I believe that Issa’s last question to Lerner further reflects the uncertainty of what the committee intended. He asked her whether she still wanted to “testify” with a weeks delay, referencing communications between the committee and her attorney. She took the 5th. The indication was that there were still negotiations going. One source has led me to believe that Taylor’s offer was for her to be deposed in a closed session, which of course means that public disclosure could only come by a majority vote of the committee. That might, for a variety of reasons, have been unacceptable to the Chairman. In any event, the Chairman abruptly closed the hearing at that point with the comment that Lerner continued to be uncooperative but without the required rejection and notice.

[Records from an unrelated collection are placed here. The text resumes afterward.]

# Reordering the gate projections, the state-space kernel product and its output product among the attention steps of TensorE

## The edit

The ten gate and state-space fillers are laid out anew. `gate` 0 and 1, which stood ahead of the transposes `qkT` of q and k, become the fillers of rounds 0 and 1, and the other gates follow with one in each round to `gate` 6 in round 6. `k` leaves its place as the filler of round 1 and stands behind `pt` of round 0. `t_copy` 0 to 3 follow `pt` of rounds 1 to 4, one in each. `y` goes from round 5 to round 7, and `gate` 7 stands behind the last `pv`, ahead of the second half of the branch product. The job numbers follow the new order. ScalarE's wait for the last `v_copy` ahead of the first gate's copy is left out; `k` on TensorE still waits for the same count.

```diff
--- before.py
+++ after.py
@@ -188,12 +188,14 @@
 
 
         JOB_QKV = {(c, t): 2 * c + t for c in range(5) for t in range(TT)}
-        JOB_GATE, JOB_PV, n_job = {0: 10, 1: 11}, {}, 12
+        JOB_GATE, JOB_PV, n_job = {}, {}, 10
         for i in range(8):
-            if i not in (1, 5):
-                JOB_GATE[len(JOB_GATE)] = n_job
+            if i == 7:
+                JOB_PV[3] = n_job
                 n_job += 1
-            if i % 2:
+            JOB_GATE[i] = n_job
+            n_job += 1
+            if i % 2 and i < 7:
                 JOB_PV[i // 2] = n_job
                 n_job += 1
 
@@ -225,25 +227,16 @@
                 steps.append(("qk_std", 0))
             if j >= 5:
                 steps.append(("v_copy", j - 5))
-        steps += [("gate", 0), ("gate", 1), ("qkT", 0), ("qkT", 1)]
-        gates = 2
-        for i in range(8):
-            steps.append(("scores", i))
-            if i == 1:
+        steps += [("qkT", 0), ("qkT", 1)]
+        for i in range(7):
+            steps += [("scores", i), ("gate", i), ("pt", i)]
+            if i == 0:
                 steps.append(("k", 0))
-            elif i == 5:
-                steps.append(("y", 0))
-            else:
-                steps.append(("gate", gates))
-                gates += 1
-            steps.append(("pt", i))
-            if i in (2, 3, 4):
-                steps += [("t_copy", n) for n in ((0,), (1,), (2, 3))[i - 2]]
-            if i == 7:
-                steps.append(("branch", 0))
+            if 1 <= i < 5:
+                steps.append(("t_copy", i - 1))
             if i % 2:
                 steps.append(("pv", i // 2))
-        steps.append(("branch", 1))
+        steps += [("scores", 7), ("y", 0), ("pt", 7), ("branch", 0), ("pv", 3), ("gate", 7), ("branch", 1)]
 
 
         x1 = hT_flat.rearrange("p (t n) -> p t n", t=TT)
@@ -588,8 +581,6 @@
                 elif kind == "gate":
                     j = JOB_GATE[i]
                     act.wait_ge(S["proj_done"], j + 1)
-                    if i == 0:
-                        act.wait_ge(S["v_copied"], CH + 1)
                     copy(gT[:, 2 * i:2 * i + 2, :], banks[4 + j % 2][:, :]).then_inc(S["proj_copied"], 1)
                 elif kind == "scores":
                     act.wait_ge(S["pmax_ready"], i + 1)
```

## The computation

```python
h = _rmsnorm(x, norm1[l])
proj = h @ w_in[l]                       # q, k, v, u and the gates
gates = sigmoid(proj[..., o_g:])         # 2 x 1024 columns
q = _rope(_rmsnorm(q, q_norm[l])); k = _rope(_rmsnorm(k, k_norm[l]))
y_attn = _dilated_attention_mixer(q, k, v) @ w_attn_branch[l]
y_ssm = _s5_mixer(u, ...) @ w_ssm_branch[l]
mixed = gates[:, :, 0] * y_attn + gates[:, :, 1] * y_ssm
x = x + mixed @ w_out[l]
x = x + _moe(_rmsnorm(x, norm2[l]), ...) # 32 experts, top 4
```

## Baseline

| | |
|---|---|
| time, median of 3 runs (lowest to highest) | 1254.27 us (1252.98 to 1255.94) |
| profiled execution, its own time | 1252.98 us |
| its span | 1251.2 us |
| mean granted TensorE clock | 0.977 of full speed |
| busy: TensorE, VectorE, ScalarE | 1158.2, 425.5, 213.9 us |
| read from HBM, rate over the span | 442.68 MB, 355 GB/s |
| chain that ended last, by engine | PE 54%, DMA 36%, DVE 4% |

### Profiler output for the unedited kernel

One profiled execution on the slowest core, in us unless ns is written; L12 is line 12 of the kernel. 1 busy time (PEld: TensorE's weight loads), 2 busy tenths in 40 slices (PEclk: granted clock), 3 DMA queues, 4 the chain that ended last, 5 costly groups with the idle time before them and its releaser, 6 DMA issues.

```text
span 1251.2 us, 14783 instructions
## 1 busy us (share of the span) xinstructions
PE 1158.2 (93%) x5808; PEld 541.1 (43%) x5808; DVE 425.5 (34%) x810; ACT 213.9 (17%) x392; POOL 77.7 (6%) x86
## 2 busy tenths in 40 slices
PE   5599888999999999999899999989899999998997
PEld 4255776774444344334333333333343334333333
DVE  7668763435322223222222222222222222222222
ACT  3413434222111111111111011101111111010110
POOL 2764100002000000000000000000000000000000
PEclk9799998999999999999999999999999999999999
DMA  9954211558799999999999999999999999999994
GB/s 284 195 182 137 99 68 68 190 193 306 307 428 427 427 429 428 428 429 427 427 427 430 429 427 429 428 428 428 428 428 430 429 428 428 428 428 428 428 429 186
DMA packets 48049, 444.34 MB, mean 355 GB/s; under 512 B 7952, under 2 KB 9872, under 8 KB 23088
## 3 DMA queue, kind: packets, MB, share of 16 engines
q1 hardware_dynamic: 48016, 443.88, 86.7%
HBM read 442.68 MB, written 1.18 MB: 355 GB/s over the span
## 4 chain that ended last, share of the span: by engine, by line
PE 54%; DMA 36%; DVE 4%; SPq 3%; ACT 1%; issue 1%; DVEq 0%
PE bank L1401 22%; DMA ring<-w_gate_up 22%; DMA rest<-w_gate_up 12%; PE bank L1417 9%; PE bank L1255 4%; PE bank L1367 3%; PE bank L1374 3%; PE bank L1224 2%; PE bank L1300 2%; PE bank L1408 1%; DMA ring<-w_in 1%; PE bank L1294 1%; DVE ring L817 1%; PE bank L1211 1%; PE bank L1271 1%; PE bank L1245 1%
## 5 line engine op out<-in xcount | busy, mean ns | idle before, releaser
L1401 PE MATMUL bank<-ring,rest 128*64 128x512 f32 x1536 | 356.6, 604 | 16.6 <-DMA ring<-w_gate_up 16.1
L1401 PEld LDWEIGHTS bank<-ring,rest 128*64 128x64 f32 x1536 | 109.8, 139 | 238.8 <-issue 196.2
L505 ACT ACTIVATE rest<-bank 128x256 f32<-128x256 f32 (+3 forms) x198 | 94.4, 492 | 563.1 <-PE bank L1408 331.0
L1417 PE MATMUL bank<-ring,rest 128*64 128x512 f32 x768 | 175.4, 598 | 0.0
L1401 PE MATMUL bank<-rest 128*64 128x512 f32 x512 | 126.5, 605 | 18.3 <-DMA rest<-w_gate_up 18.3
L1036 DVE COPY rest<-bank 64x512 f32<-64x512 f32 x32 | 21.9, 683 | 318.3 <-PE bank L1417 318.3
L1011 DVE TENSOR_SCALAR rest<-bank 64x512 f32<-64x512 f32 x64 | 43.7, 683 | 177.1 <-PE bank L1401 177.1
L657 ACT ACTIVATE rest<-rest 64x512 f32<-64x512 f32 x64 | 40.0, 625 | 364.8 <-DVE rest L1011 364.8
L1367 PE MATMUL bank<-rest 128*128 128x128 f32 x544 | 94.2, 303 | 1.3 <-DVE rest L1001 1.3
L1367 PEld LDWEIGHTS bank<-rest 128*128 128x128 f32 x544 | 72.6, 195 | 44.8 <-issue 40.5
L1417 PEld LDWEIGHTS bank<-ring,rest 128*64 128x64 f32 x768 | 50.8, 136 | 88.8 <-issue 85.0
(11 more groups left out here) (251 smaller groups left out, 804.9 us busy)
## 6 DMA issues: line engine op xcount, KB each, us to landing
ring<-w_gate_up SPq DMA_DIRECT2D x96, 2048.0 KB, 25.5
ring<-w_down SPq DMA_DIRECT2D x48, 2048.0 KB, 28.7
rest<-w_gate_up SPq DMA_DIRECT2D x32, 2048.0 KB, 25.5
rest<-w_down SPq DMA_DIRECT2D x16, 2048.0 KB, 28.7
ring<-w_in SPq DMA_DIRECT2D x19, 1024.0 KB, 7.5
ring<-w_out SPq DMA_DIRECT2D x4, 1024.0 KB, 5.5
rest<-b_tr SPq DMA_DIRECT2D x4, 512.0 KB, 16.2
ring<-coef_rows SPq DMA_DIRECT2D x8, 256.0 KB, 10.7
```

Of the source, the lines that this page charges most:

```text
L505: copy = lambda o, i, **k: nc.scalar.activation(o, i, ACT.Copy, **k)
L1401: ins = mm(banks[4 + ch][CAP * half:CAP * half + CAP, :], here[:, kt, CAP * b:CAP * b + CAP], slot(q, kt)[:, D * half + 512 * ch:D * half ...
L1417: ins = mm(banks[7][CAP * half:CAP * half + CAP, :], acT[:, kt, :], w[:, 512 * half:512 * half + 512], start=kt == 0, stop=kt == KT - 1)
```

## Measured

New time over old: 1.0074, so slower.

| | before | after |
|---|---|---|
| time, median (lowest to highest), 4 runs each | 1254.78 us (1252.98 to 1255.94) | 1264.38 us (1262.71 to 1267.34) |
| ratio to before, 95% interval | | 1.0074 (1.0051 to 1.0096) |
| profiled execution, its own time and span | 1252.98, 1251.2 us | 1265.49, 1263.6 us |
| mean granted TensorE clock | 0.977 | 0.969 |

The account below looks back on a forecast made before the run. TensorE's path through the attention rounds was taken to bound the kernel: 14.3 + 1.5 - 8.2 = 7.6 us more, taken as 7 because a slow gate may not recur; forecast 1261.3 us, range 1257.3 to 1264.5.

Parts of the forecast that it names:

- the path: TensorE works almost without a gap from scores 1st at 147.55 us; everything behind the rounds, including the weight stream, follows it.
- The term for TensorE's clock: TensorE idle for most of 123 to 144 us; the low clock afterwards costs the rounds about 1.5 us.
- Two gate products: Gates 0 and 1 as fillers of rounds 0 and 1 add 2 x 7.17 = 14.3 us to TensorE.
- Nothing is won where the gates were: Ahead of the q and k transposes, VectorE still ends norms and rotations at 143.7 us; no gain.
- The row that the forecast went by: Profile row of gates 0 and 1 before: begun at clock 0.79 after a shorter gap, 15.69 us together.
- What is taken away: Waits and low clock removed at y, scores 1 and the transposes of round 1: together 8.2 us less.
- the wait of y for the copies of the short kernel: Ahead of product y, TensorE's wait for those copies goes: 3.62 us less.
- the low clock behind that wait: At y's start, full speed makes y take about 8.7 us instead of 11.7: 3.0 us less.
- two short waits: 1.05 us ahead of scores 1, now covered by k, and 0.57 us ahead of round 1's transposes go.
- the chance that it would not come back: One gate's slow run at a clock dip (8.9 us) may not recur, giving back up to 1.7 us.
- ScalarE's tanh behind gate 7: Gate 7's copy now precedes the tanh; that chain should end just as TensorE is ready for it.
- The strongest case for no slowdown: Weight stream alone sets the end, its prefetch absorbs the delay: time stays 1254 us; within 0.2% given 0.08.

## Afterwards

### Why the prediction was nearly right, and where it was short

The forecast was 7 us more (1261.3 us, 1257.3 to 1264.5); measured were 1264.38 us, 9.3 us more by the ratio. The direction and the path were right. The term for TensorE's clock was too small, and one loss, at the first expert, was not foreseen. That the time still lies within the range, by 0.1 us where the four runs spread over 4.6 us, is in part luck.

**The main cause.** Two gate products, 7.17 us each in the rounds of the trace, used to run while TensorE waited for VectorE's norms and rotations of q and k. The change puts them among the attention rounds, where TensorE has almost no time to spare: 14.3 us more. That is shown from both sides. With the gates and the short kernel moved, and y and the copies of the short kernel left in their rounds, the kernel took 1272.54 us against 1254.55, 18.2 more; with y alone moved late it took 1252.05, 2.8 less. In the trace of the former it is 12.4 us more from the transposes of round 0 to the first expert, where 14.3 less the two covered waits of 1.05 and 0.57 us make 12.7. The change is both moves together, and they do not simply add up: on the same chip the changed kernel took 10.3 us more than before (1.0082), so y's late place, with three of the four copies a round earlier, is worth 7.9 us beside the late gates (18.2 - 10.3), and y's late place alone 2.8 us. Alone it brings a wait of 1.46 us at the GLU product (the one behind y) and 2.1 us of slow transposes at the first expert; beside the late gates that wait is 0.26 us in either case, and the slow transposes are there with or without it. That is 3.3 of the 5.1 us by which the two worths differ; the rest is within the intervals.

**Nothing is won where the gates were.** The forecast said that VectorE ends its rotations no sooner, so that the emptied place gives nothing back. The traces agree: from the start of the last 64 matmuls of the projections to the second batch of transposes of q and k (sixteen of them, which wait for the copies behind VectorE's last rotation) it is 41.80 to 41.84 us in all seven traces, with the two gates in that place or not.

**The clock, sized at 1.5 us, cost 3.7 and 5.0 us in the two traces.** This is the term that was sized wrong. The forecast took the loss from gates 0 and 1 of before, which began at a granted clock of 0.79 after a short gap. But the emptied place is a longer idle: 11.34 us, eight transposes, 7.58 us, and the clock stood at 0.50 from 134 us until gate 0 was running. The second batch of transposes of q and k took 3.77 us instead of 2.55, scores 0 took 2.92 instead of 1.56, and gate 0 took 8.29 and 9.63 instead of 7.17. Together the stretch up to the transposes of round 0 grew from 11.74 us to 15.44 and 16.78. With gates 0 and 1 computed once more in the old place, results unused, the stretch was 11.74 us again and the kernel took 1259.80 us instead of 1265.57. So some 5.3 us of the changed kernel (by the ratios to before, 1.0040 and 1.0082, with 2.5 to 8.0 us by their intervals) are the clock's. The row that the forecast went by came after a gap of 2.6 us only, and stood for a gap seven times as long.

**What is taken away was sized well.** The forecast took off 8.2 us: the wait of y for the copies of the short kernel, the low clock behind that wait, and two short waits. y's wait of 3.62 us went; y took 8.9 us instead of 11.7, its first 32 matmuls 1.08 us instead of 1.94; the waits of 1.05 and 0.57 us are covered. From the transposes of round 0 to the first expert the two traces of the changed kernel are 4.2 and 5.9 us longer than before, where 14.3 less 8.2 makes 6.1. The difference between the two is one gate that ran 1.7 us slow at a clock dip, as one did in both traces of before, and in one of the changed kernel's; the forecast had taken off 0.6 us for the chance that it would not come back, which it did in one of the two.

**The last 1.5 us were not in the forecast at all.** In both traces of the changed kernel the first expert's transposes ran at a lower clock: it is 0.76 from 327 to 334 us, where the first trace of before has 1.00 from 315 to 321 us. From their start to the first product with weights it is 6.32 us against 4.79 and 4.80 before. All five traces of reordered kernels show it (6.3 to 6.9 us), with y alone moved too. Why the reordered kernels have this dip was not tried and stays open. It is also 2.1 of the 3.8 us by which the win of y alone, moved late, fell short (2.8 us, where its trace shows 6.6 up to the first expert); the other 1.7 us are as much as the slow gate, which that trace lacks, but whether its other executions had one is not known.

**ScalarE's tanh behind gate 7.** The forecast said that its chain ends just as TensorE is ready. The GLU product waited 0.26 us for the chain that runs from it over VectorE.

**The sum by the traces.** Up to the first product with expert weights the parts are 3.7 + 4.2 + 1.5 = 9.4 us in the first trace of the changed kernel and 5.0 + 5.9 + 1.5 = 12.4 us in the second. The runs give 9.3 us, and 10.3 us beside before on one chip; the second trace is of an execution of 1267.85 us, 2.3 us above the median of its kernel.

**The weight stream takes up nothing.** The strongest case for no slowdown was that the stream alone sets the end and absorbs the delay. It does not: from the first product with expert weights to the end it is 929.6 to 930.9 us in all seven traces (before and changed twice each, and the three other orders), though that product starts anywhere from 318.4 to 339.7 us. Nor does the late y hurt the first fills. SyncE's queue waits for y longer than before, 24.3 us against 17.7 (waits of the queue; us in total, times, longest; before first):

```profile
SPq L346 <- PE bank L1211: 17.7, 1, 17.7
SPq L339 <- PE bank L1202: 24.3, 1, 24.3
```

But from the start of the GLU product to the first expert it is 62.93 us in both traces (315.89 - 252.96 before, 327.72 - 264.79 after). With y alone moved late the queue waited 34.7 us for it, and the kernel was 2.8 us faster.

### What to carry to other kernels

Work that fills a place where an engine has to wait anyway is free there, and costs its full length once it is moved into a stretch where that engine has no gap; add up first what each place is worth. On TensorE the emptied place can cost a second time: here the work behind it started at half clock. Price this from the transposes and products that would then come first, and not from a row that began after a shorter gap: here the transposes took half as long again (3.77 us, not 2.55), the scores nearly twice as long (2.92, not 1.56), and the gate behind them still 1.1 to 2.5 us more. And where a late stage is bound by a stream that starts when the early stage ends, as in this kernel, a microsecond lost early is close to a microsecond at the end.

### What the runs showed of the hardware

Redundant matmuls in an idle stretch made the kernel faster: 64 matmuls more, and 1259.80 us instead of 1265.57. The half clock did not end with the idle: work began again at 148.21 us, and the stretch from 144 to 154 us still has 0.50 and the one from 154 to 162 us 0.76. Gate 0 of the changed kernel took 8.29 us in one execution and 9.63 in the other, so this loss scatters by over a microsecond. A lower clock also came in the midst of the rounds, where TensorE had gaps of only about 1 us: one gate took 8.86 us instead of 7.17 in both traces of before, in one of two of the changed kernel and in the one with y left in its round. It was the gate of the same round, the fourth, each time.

I think you unfairly diminish the historical and legal significance of the trilogy. The Court in those three cases (and others subsequent to them) was attempting to send a strong message to Congress generally, and to HUAC and its chairman in particular, that it would not countenance McCarthyistic tactics evidenced in those cases. The Court in Quinn wrote a paean in support of the continued vitality of the privilege that demands a liberal application: “Such liberal construction is particularly warranted in a prosecution of a witness for refusal to answer, since the respect normally accorded the privilege is then buttressed by the presumption of innocence accorded a defendant in a criminal trial. To apply the privilege narrowly or begrudgingly to treat it as an historical relic, at most merely to be tolerated– is to ignore its development and purpose. The Quinn Court did observe that a committee did say that no specific word formula was required to protect its investigative prerogatives, but the firm rules, iterated and reiterated in all three cases–clear rejections of a witness’s constitutional objections, demands for answers, and notice refusal would result in criminal prosecution–belie any intent to allow palpable ambiguity. Together with later Court rulings condemning the absence or public unavailability of committee procedural rules, or the failure abide by standing rules, and uncertain committee subject jurisdiction, we today have a legislative investigatory process that is broad and powerful but restrained by clear due process requirements. My own experience that with contempt proceedings is that committees have faithfully adhered to the script propounded by the trilogy and that in some instances useful in achieving information disclosures. In the Haney proceeding attorneys for Haney who had received subpoenas for documents claimed attorney client privilege. Their claims were rejected, they were warned, and then voted in contempt. They then offered to turn over the documents if the contempt vote was reversed. It was. A D.C. Bar Ethics ruling upheld the propriety of their actions. A similar result occurred after a House floor vote of contempt of the Bernstein brothers who were covering their actions of the Marcoses.
I think a contempt proceeding under the present circumstances would be faulty.